Dying may seem like a distant possibility, but a new BBC Ideas film, made in partnership with the OU, asks “Should everyone have an 'end-of-life' plan?“. Medical anthropologist Dr Erica Borgstrom, from the WELS School of Health, Wellbeing and Social Care, was academic consultant to the film which suggests questions to ask (or discuss with others), when drawing up an end-of-life plan, such as; ‘Do you want to come home to die?’, ‘Who is going to look after your animals?’ and ‘Where do you want your ashes scattered?’.
“If you feel fit and healthy, dying may seem like a distant possibility that is years off”, says Dr Borgstrom.

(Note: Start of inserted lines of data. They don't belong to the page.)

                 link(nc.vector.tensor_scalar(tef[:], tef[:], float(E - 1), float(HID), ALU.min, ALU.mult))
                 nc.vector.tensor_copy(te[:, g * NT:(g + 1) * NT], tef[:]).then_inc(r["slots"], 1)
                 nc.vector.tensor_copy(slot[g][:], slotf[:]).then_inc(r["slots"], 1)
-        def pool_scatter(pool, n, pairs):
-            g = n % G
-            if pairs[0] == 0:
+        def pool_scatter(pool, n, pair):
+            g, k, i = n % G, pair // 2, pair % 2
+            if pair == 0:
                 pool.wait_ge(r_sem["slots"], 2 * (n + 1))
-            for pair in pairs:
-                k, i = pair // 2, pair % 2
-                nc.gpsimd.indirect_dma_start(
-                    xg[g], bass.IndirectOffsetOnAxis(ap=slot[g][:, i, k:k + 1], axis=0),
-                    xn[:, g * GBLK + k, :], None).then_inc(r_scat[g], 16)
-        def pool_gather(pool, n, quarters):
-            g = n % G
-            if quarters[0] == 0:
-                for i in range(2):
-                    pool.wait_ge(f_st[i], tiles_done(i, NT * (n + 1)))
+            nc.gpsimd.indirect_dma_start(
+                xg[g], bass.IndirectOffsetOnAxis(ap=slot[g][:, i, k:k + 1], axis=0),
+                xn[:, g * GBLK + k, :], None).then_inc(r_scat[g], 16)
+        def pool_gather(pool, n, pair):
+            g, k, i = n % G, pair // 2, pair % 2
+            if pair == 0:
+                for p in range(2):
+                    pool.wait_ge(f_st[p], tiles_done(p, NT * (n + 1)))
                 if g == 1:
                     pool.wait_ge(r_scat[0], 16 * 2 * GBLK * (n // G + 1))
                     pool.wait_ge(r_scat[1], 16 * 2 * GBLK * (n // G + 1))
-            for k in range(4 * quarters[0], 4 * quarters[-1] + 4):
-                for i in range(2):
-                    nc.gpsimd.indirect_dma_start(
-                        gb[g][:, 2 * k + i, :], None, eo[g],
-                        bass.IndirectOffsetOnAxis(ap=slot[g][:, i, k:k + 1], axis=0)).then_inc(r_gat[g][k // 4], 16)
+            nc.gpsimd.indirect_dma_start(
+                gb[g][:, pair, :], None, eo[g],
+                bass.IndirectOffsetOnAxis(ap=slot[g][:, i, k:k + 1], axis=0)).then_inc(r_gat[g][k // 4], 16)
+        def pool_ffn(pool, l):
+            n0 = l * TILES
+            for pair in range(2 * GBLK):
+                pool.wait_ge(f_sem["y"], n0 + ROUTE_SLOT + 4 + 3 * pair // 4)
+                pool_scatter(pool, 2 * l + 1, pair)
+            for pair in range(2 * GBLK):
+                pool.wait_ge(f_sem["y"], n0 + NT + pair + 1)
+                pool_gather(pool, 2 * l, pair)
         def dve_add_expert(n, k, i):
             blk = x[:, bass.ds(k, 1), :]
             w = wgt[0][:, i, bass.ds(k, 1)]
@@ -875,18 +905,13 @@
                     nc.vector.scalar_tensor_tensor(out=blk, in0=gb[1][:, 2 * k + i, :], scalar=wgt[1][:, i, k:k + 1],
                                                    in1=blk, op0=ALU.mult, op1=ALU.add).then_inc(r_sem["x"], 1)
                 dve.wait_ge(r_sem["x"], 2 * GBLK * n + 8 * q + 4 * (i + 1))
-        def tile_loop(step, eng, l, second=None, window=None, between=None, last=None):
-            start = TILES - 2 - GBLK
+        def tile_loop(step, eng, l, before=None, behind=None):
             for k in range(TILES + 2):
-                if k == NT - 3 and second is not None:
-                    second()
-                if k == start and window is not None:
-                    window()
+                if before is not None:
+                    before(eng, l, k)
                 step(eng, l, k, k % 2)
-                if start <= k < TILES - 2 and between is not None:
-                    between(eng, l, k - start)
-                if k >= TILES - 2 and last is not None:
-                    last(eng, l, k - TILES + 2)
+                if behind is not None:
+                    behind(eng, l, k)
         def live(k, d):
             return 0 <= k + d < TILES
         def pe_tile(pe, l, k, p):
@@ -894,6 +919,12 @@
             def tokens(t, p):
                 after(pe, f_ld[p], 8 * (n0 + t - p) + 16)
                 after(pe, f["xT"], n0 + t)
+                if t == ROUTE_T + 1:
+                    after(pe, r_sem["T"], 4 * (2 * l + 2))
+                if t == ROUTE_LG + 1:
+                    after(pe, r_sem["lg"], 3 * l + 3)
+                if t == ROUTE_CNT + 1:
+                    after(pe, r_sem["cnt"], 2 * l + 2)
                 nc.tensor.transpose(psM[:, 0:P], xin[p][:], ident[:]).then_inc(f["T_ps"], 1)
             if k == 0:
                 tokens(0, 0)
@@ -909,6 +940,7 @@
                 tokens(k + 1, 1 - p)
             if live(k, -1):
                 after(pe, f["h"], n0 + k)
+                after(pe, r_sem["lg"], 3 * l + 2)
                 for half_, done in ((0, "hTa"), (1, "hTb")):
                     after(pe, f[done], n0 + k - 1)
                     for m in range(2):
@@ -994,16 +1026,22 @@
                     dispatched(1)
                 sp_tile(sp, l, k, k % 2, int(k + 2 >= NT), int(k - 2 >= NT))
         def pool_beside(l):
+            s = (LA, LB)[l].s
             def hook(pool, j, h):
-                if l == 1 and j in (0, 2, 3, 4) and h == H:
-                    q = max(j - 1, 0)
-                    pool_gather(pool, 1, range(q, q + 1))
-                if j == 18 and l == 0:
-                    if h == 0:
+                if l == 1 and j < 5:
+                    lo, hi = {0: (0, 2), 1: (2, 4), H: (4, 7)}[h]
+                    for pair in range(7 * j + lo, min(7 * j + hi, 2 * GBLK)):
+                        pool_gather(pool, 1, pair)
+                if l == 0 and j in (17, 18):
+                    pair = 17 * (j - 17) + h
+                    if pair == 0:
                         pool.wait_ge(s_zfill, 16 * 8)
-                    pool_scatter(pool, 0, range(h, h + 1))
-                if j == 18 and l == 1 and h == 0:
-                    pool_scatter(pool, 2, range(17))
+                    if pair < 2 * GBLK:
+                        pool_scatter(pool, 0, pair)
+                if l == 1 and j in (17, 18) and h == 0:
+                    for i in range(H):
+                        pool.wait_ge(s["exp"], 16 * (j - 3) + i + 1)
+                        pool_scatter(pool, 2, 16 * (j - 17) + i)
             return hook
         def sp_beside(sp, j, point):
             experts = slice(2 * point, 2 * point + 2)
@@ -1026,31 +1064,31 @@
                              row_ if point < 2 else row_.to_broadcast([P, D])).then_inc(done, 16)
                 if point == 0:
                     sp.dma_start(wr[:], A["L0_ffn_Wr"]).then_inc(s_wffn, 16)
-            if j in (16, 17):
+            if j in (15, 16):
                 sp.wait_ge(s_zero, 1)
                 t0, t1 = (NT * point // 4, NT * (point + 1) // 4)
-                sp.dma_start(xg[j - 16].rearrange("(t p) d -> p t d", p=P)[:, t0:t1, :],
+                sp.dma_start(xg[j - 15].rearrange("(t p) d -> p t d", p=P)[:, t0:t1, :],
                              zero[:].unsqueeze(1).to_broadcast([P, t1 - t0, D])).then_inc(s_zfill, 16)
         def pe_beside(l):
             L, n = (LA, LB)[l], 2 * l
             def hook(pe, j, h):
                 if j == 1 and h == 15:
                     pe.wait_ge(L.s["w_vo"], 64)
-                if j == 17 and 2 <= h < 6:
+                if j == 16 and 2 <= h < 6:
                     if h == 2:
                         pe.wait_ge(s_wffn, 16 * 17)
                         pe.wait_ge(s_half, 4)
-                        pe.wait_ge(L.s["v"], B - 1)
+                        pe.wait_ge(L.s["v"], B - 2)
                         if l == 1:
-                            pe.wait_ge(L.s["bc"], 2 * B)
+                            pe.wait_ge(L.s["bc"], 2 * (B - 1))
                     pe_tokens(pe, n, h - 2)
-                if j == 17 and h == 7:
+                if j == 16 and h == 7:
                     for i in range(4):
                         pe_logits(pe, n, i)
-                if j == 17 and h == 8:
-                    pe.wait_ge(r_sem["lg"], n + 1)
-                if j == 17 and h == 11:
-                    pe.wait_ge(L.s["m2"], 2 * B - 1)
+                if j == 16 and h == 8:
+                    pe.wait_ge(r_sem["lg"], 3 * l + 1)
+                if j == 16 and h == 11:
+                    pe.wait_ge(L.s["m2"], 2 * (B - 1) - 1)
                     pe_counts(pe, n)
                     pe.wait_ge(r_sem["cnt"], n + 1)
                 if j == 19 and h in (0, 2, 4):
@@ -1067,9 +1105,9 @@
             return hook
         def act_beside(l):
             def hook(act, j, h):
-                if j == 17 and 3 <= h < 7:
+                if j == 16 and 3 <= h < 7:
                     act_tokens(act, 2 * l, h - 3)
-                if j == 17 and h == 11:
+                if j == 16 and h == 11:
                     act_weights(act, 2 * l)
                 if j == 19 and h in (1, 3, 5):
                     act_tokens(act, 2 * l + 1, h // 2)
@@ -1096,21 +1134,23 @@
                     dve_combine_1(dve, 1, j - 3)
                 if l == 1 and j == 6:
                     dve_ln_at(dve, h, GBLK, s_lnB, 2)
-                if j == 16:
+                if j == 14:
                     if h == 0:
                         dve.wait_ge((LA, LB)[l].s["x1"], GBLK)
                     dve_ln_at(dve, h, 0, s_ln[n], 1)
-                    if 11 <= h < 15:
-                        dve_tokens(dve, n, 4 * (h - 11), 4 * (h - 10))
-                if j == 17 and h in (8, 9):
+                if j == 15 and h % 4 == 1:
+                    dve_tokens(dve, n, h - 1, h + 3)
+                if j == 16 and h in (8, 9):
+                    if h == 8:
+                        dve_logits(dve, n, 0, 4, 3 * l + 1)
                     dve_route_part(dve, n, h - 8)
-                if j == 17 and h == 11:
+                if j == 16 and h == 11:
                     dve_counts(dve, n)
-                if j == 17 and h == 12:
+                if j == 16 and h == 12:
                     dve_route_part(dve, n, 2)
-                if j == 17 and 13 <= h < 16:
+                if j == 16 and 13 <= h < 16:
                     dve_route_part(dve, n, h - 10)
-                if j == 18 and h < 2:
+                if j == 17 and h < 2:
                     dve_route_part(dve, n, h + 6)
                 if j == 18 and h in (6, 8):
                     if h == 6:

You may not feel ready to answer all the questions suggested but the film stresses that making a start is important and, once you have, make sure you let your friends and family know where they can find the document. “You can revisit your plan and change it as your life is progressing or as your values are changing.”
Dr Borgstrom’s specialist area of research and teaching is death and dying, with an emphasis on end-of-life care. She believes that it’s increasingly important we put time aside to plan for end-of-life care with our loved ones. “More of us have a period where we are dying rather than just suddenly dead”, she says in the film. Other contributors point out that having an end-of-life plan puts that person at the centre of the plan and can be a comfort for the family of a dying person as they’re not left thinking, ‘What if we’ve done this wrong?’.
As Disabilities Campaigner Adil Ghani comments in the film, “Nobody is going to say, ‘Well, Adil didn’t say what he wanted’, because I did and it’s there on paper.”
How to get started
To find out more about what is involved in an end-of-life plan and to make a start if you’re ready to, Dr Borgstrom has put together some guidelines in this OpenLearn article linked to the BBC Ideas film.
Further study on Death, Dying and Bereavement
Dr Borgstrom is a key contributor to OU module K220 (Death, Dying and Bereavement) which is designed for those who want an awareness about end-of-life care, as well as outlining the skills and knowledge for health and social care professionals about providing end-of-life care. She is also lead academic for the OU Death, Dying and Bereavement Research Group, OU Thanatology.